On the trial of the cause testimony was introduced on behalf of plaintiff tending to show that the accident resulted because of negligence on defendant’s part. The parents of Claude Ray Goddard were called as witnesses, and were examined and cross-examined at some length. It was their claim, with reference to the alleged release of any cause of action that they might have arising from the death of their child, that being in need of funds to pay the funeral expenses they had gone to the office of the agent of an insurance company that had issued a policy to defendant covering his automobile and the operation thereof. They testified, in substance, that said agent indicated that he might be able to get them some money and that he would take it up with the company. Thereafter said agent presented to the parents a paper, which they signed at his request and which they claimed he designated as a receipt. It further appeared from their statements that a draft in the sum of $500 was also tendered them, the insurance agent saying that if they would indorse it he would cash it for them and would give to them all over and above the amount of the funeral expenses which he undertook to pay to the party claiming same.

*31 The parents testified that they did not read either paper, that they relied on the státement of the agent that the first paper was a receipt, that they did not know that it was in fact a release, and that they understood that the money paid them was to cover the funeral expenses. The proofs disclosed that they actually received in cash an amount somewhat in excess of $200 which apparently was used for their general expenses. The testimony of the mother indicated that she had not gone beyond the third grade in school, and that she relied entirely on the statements made to her at the time the papers were signed. The father was able to read, having completed the eighth grade in school, but claimed that he was somewhat excited and nervous at the time, that he did not' actually read either paper before signing, and that he also relied on the statement of the agent that the first paper presented was a receipt. Both witnesses testified to statements made by the agent of the insurance company to the effect that a representative of said company would see them later with reference to a final adjustment.

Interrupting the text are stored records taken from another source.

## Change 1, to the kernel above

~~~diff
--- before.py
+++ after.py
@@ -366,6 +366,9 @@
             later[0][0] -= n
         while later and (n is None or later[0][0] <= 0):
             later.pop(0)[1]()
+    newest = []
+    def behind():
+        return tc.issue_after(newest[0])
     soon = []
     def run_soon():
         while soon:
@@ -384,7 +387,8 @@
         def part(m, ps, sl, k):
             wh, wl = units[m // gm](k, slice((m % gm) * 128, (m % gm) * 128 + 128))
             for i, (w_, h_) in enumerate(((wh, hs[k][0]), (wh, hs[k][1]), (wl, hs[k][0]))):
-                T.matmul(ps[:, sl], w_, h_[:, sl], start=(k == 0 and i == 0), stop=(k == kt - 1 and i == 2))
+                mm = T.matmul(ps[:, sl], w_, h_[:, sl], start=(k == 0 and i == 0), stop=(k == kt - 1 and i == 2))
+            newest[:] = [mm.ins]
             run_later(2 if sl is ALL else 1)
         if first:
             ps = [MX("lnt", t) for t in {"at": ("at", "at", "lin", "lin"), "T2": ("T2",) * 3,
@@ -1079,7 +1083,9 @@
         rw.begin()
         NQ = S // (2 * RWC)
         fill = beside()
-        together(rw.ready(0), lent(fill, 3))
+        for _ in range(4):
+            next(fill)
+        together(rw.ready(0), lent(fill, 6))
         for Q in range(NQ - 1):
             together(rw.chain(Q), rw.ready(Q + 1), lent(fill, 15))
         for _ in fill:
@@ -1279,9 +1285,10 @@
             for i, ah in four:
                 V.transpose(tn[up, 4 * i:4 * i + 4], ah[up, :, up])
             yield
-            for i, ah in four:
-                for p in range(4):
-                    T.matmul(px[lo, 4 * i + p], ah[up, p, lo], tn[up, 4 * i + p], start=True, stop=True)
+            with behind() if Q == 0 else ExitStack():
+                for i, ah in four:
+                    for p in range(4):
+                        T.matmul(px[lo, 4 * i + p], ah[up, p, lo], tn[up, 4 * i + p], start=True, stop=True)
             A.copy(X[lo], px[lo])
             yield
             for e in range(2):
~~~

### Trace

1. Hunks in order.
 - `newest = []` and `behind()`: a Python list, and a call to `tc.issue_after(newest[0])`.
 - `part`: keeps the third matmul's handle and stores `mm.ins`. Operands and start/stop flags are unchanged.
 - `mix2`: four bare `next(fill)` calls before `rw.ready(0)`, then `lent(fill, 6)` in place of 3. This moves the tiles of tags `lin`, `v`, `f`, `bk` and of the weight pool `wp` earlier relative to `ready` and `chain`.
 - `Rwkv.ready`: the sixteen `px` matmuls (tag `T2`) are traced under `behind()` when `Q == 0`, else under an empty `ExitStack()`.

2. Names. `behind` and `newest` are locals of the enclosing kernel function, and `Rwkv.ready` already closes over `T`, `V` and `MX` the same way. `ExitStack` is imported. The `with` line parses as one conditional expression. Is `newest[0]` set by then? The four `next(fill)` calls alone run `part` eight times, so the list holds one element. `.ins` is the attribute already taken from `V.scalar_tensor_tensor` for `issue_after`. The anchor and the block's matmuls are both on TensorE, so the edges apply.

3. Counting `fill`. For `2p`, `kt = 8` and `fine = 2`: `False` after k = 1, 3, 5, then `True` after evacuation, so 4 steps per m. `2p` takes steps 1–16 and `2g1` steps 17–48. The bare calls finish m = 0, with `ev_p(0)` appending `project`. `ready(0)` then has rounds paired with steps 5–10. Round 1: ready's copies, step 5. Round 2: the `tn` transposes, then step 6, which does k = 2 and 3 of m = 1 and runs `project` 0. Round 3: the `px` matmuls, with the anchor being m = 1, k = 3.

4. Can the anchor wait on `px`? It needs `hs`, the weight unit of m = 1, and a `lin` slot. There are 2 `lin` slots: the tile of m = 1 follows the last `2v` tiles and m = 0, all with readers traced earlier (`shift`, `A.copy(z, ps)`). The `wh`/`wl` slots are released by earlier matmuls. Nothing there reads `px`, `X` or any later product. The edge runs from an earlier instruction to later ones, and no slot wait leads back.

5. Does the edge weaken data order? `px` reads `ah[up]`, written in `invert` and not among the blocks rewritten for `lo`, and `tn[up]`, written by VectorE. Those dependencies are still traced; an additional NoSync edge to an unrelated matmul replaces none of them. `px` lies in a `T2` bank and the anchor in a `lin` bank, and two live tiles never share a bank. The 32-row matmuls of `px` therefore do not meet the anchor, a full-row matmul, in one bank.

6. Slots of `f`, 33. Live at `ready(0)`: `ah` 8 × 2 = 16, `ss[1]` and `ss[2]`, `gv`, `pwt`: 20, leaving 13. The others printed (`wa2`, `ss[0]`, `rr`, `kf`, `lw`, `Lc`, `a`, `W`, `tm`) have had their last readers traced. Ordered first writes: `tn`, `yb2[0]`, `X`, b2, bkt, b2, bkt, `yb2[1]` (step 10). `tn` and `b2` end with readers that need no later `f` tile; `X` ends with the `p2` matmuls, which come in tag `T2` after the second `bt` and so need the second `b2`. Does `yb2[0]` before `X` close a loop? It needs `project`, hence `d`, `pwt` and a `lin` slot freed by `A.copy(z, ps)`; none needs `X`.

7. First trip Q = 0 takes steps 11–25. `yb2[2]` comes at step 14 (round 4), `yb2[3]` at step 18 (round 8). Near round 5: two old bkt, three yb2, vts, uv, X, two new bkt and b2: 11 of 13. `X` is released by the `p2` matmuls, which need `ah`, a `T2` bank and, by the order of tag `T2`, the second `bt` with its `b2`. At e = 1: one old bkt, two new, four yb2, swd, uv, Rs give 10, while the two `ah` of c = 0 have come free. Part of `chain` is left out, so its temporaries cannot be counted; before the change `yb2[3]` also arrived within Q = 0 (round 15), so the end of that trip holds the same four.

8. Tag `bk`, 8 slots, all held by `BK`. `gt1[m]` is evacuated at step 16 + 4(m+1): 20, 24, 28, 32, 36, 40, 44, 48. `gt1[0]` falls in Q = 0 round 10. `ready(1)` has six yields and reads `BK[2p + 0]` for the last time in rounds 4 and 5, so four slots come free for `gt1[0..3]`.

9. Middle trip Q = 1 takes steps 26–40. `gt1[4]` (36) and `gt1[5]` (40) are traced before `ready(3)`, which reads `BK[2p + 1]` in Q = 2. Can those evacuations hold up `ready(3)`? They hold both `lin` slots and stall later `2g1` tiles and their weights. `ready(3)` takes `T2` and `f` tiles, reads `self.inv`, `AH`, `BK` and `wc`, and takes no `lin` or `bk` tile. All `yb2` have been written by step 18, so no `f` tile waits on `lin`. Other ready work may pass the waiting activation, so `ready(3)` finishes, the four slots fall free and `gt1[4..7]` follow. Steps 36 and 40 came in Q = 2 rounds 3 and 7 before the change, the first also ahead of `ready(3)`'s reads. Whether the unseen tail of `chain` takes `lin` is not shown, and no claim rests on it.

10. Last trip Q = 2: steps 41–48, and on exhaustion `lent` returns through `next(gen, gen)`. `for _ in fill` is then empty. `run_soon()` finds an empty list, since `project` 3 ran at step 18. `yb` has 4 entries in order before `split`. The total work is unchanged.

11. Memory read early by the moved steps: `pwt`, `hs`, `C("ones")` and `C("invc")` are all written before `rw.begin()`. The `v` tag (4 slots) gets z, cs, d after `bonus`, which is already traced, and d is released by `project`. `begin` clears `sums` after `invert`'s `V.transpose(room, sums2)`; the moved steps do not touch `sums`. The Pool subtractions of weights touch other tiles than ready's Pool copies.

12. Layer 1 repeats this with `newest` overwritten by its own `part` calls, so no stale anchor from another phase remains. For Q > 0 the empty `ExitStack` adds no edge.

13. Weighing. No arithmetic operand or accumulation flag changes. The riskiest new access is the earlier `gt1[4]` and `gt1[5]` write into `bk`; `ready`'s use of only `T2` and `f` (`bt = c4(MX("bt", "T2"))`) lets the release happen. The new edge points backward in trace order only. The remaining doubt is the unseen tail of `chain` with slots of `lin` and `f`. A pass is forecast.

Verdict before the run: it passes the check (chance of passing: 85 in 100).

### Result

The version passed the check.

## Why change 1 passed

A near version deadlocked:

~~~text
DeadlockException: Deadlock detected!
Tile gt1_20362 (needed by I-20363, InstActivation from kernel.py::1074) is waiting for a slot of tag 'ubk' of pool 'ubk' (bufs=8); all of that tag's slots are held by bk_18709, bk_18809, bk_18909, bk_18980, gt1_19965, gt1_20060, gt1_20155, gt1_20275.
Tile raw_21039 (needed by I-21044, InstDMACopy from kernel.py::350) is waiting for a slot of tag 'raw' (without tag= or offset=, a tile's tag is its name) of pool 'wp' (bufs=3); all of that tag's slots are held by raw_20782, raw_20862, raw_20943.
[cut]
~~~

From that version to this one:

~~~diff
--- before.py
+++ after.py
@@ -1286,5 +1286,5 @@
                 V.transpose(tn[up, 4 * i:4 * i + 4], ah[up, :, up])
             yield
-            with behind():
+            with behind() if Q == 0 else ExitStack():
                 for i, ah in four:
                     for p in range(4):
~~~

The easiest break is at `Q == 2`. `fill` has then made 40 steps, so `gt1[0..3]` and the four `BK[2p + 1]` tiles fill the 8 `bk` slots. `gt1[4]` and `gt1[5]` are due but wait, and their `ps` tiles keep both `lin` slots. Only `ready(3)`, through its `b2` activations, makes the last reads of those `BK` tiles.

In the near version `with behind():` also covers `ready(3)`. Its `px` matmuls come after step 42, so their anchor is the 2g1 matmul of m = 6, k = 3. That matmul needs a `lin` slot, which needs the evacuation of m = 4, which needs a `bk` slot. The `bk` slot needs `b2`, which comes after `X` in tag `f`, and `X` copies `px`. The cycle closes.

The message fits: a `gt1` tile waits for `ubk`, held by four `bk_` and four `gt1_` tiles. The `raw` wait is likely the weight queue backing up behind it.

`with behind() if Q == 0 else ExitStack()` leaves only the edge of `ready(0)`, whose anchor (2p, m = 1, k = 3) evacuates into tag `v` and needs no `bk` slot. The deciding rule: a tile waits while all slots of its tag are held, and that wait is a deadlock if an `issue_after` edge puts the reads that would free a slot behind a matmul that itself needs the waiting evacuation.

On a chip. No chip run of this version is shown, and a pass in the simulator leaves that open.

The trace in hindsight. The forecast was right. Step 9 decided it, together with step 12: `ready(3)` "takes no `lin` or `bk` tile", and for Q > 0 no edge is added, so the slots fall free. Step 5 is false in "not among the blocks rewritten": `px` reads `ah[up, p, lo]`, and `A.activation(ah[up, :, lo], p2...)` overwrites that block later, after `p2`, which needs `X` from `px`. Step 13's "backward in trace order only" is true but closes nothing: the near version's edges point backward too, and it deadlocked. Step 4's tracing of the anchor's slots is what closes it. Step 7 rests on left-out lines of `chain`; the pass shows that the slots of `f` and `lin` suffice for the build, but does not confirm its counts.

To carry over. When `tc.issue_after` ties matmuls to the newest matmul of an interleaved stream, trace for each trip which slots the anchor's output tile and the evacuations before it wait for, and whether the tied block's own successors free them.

At the conclusion of plaintiff’s proofs counsel for defendant moved for a directed verdict. The motion was granted. In his opinion the trial judge discussed the testimony at some length, emphasizing the failure of the parents of plaintiff’s decedent to return, or tender, to the insurance company the $5.00 that had been paid to them. Attention was also directed to the fact that the father of the boy was .able to read the instrument hut failed to do so. It is not disputed that the parents are the real parties in interest in the litigation. Judgment was entered on the directed verdict, and plaintiff has appealed.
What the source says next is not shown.